Jover, Gabriel. Las grandes recuperaciones de la economía española / 2. Respuestas preindustriales. “El País” Negocios 1.893 (27-II-2022). [https://elpais.com/economia/negocios/2022-02-28/respuestas-preindustriales-a-la-crisis-del-siglo-xvii.html] La economía se recuperó tras la crisis del siglo XVII (cuyas causas el autor explica al inicio), de una manera desigual entre el interior y la periferia, por las grandes diferencias de los regímenes señoriales y de propiedad de la tierra, y de las condiciones medioambientales.
‹‹La crisis del siglo XVII tuvo un carácter general y disruptivo en la historia europea y española. En primer lugar, como sugirió el historiador Eric Hobsbawm, la crisis fue global, pues afectó al conjunto de Estados del continente europeo y a sus incipientes imperios, así como a las relaciones entre todos esos territorios. En segundo lugar, porque de ella emergieron las primeras naciones capitalistas (Inglaterra y Holanda) que incorporaron formas más intensivas de crecimiento. Y, por último, porque fue durante esa etapa cuando España perdió posiciones respecto de las nuevas economías nacionales atlánticas. La crisis en el escenario global del imperio español estaba íntimamente relacionada con otra de carácter interior, en un imperio, como escribió García Sanz, donde “no se ponía el sol… ni el hambre”. En este artículo nos centraremos en los conflictos que condicionaron las salidas de la llamada crisis del siglo XVII en los territorios peninsulares de la Monarquía Hispánica, aunque para comprender su dinámica primero sea necesario repasar las causas de aquella.
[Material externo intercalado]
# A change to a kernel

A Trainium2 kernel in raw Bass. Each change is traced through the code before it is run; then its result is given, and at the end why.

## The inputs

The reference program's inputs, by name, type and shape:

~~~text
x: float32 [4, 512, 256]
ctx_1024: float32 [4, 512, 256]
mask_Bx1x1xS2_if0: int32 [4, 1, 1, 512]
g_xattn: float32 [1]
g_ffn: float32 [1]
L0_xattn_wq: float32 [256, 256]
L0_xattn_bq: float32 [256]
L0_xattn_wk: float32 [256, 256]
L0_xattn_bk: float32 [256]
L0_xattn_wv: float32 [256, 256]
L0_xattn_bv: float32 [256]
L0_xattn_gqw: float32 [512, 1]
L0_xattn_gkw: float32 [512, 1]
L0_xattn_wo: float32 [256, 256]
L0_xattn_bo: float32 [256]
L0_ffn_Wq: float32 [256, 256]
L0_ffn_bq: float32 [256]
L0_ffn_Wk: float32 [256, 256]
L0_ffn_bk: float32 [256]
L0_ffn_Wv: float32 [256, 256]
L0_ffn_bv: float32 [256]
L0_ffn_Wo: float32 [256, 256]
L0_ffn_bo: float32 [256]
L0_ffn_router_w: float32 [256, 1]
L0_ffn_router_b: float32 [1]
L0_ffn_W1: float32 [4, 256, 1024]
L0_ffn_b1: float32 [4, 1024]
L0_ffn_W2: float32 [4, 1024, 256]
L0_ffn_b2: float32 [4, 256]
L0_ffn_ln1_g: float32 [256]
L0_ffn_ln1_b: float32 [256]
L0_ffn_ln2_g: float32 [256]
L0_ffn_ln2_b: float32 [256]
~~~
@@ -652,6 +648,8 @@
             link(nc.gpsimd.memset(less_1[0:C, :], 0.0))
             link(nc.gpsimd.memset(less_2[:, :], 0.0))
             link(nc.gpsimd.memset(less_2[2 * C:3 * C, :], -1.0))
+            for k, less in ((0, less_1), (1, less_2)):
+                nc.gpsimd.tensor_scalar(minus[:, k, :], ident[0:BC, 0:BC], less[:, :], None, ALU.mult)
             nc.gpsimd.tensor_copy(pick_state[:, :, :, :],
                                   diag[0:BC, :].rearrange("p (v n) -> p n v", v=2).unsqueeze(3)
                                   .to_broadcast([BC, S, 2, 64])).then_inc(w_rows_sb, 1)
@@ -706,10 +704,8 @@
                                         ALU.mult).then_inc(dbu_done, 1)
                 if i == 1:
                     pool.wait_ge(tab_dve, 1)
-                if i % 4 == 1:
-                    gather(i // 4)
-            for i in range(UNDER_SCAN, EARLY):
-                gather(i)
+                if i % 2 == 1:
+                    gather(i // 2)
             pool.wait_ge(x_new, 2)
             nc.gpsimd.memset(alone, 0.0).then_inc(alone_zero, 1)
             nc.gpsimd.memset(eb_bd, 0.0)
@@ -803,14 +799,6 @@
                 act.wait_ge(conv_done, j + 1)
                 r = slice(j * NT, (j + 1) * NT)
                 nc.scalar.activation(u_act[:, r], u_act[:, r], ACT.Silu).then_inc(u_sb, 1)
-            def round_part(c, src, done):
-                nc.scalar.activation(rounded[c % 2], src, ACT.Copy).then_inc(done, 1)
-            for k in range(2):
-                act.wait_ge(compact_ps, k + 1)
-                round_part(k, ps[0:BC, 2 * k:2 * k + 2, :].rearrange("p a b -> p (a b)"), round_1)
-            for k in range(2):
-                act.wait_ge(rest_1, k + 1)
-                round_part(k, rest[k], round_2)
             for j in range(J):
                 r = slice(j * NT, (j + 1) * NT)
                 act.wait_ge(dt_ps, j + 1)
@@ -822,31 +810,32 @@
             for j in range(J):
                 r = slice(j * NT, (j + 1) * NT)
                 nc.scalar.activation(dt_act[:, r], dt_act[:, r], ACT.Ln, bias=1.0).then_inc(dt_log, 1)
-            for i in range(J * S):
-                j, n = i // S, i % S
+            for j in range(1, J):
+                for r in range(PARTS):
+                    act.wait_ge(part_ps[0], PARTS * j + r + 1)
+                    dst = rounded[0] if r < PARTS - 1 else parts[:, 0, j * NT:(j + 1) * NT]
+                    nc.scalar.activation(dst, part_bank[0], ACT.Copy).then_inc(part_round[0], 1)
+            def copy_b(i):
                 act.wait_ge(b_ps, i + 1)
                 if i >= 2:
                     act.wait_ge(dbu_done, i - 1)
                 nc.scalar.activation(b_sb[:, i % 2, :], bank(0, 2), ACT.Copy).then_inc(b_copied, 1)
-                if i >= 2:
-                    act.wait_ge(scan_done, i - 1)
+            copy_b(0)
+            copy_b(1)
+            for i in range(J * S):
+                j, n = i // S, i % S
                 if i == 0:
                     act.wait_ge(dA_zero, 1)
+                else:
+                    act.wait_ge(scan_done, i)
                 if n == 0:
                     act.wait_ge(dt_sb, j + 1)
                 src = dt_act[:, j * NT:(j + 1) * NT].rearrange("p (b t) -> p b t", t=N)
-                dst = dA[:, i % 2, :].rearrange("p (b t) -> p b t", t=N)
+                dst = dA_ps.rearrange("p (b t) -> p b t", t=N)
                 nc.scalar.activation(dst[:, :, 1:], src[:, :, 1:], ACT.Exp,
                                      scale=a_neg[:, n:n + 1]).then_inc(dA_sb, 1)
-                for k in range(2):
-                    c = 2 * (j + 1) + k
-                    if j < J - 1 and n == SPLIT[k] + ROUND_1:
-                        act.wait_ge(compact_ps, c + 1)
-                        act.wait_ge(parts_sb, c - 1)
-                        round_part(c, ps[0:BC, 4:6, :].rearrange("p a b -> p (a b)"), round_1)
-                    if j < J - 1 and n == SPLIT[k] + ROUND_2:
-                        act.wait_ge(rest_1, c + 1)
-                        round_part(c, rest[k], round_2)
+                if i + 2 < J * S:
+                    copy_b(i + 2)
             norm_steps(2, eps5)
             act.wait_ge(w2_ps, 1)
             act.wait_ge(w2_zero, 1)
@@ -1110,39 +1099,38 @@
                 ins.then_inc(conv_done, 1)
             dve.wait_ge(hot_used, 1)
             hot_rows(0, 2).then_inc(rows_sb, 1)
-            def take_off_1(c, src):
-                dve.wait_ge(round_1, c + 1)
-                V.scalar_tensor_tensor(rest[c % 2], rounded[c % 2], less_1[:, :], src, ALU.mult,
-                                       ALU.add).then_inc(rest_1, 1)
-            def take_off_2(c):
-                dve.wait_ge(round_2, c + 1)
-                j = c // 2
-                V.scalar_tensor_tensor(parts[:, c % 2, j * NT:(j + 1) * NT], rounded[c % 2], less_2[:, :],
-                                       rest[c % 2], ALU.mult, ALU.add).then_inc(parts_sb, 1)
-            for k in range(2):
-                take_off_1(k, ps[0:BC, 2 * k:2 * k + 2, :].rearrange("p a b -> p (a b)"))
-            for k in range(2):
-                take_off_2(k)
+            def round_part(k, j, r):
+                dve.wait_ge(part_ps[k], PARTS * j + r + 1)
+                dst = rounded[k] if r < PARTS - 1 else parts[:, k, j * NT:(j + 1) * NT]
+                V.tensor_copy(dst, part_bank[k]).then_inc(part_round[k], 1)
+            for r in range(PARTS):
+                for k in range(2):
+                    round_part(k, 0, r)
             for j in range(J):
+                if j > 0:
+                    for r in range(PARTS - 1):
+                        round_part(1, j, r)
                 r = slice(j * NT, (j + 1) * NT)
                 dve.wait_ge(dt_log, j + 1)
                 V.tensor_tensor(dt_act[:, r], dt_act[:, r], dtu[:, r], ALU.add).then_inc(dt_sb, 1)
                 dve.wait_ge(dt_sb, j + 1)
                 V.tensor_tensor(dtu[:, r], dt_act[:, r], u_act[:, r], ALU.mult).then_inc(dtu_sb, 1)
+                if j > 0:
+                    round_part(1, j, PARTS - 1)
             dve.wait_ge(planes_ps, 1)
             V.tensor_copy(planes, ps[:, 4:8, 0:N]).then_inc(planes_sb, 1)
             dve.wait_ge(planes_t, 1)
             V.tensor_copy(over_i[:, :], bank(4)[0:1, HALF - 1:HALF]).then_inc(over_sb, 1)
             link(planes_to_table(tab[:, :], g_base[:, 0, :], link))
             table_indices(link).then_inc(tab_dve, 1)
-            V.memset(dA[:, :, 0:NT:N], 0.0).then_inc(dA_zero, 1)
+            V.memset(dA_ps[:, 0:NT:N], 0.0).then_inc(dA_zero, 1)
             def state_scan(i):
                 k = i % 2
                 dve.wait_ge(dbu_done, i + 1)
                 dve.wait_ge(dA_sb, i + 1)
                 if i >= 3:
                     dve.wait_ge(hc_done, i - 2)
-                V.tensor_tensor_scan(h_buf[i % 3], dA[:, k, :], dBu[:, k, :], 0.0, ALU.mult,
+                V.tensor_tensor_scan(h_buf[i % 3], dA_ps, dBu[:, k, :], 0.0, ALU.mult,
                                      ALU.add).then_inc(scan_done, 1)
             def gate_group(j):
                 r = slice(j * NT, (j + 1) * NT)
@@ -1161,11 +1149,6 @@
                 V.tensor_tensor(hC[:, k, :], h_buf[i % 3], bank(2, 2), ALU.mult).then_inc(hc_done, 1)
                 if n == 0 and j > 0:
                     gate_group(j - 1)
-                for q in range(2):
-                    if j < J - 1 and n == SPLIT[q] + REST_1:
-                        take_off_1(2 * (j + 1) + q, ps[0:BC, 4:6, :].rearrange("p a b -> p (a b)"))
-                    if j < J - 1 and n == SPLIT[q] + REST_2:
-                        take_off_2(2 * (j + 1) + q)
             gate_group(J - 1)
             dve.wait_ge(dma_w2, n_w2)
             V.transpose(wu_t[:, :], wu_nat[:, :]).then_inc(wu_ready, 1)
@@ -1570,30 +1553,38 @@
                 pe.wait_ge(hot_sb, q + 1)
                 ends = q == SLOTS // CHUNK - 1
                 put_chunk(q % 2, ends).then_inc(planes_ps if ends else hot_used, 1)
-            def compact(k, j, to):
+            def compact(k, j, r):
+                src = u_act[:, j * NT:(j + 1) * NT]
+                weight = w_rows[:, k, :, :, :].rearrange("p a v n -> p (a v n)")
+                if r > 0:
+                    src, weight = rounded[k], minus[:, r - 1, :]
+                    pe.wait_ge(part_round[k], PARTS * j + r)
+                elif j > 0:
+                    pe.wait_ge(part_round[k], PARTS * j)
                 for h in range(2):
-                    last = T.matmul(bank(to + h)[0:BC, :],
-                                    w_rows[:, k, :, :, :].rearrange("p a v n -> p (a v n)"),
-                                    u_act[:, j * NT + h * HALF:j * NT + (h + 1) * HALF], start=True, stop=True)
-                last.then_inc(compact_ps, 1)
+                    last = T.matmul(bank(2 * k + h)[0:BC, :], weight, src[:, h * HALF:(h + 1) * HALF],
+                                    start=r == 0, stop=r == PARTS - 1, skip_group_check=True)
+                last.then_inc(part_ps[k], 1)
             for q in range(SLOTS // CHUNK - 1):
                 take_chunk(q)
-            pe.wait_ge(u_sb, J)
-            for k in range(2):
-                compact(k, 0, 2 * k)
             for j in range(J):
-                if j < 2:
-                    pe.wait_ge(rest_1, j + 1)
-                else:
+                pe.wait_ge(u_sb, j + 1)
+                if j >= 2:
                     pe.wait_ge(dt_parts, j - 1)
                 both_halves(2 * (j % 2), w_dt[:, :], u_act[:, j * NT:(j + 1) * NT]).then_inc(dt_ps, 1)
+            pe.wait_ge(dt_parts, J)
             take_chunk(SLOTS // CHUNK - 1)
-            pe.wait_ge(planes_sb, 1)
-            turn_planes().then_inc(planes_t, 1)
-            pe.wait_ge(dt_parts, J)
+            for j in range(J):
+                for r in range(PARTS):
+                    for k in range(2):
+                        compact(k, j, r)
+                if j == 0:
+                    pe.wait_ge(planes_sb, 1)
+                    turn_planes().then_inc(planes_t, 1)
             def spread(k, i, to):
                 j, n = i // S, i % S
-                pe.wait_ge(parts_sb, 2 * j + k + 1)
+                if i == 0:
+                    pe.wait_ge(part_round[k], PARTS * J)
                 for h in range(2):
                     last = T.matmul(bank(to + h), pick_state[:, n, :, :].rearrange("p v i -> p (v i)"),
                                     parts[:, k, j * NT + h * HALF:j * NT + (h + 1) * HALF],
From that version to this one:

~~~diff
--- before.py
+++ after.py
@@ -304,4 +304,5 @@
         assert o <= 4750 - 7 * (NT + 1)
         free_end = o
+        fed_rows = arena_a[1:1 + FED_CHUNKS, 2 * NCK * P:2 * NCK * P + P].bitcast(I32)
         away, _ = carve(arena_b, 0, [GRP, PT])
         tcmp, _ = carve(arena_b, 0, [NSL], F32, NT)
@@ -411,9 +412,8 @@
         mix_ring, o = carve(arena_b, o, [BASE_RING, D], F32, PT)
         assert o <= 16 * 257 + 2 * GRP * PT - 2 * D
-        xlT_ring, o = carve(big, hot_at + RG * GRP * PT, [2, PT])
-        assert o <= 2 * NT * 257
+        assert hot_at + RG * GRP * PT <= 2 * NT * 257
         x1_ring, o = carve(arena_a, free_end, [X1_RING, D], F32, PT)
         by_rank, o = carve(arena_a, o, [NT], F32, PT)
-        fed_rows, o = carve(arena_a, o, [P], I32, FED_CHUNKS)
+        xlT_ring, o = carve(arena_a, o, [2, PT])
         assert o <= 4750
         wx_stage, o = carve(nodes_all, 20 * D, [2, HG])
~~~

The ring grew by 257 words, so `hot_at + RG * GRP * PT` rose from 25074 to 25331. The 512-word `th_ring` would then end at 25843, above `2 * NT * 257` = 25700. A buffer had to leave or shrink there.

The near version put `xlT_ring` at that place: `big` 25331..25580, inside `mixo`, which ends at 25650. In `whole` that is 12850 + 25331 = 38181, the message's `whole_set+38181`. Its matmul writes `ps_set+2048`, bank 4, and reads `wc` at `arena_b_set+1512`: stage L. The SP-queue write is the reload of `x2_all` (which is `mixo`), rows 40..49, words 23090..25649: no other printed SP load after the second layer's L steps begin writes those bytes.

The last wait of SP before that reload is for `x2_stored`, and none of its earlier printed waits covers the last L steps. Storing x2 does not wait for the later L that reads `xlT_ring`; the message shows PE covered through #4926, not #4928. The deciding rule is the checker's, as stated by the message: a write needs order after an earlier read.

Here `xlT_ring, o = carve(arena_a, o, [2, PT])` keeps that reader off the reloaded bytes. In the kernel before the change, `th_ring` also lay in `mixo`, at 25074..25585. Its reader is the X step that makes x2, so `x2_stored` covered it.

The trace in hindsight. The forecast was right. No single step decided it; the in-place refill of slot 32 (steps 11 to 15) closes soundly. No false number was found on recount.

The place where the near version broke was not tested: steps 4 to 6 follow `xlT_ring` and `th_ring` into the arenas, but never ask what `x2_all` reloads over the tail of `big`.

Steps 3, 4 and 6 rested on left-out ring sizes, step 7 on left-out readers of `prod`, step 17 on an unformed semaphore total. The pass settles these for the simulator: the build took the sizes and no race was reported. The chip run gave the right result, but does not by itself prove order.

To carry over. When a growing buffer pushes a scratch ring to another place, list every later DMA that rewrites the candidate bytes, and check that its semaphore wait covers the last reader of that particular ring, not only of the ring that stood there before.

En el ámbito interior, la crisis del siglo XVII tuvo sus orígenes en los conflictos que generaba el crecimiento extensivo característico de las sociedades preindustriales. Tras una larga etapa de expansión, las potencialidades de desarrollo en los distintos sectores económicos y regiones se fueron agotando, fruto de factores diversos. Por una parte, el descenso de los rendimientos agrícolas, el cierre de la frontera de tierras y la reducción de las reservas de pastos y forestas, y el aumento de las rentas sobre la tierra estrechaban la capacidad de inversión del sector agrícola, y también limitaban el aumento de la oferta de alimentos y materias primeras para las poblaciones urbanas.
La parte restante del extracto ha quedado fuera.